Earlier this month, Apple acknowledged that it could not say when the Siri overhaul would arrive, saying: “It’s going to take us longer than we thought to deliver on these features.”
‘Something is rotten’
According to Bloomberg, Apple executives told staff that the delays were “embarrassing” and “ugly”, and said the company had promoted the Siri revamp before it was ready.

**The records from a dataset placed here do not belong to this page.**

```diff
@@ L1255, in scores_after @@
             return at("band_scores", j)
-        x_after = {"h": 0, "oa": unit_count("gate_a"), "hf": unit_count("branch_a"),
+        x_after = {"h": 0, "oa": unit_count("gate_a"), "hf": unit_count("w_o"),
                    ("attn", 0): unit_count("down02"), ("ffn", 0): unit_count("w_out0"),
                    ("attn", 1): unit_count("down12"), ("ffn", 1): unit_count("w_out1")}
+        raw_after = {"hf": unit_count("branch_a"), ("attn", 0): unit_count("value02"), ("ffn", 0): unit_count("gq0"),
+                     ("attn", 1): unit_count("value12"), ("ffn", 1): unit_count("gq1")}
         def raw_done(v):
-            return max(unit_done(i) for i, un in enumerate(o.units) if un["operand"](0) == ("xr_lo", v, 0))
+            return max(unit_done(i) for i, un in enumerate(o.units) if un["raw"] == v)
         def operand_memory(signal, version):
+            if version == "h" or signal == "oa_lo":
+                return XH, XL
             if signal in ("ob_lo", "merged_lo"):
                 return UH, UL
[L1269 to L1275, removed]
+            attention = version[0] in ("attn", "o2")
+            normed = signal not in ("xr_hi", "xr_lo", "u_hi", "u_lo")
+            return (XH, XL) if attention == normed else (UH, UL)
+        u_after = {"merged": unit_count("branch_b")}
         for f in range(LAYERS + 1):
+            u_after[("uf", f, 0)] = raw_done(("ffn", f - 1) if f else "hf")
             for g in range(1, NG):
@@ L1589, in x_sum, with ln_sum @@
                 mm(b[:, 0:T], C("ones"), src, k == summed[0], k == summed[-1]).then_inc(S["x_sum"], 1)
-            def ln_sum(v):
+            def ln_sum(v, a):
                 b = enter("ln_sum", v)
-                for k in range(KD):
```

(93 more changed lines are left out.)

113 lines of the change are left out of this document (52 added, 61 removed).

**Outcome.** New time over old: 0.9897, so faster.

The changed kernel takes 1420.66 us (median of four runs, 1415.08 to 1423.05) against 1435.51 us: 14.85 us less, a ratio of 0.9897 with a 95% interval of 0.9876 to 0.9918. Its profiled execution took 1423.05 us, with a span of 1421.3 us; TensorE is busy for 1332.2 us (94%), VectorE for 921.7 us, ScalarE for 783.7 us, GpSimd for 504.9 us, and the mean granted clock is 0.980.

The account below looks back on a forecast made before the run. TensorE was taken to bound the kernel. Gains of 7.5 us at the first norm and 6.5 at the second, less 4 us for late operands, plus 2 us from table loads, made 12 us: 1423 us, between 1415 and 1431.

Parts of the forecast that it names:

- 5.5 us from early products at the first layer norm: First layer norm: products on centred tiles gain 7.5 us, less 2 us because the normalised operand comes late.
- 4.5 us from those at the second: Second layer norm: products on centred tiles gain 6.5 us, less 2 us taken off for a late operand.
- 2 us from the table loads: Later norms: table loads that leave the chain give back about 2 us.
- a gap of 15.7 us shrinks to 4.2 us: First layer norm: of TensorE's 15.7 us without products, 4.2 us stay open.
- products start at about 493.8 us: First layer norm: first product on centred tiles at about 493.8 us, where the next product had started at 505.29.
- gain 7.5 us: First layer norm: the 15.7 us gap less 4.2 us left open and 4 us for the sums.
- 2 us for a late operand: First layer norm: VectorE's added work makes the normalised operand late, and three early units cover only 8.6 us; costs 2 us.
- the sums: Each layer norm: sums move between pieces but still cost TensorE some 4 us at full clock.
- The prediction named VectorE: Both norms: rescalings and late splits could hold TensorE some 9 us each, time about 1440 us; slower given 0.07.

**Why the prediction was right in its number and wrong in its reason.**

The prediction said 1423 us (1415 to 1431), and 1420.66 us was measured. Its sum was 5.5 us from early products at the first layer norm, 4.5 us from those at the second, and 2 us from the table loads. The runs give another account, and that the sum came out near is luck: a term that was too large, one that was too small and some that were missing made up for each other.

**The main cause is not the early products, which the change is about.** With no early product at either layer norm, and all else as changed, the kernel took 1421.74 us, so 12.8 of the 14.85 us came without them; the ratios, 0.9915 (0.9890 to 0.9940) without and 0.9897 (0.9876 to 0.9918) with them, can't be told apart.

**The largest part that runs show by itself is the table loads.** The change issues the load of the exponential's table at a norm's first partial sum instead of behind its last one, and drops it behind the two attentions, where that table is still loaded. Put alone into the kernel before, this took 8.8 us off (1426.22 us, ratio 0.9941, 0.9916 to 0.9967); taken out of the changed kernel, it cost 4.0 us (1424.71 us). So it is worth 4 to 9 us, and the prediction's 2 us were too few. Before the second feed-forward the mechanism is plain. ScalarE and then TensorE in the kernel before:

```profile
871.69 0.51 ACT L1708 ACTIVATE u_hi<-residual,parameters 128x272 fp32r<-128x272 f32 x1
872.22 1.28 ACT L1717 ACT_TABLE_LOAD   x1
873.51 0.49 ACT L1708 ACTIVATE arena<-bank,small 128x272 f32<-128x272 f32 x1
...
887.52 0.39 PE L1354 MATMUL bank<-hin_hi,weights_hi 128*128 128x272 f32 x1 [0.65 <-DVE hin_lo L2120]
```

Robby Walker, a senior director at Apple, pointed the finger at the company’s marketing team for seeking to promote the features ahead of time. A week later, Giannandrea was reportedly sidelined, with Mike Rockwell, the head of the Vision Pro headset, put in charge of Siri.

The uncharacteristic own-goal led to a wave of criticism. John Gruber, a long-time Apple follower, said that “something is rotten” at the company, while Ming-Chi Kuo, a well-connected analyst, said Cook should apologise.
Apple is now facing a false advertising lawsuit from customers who said they bought new iPhones on the premise that they would receive features such as the new Siri. Apple has not yet responded to the lawsuit.
Mr Chatterjee, of Forrester, says: “There is cause for concern but not for panic.”
He says the company has plenty of loyal customers, but that the company’s recent challenges have dimmed hopes of an upgrade “super cycle” to boost sales.
The problems getting Siri to work might be understandable in isolation, but they come amid a series of Apple initiatives that have missed the mark.
The company invested billions of pounds into an electric car project that it eventually scrapped a year ago.
Its Vision Pro headset – the company’s biggest new idea since the iPhone – has disappointed, with plans for an upgraded model reportedly in flux.
Benedict Evans, the tech analyst, recently pondered whether Siri’s failings were symptomatic of a “[Windows] Vista-like drift into systemically poor execution”, referring to the botched launch of the Microsoft operating system 19 years ago.
Breaking out of that slump and catching up to rapidly expanding AI rivals may require the company to ask significant questions of itself.
However, it is unlikely to get any help from Siri. Ask the bot: “When are you going to be smarter?” and it will respond: “Sorry, I don’t understand.”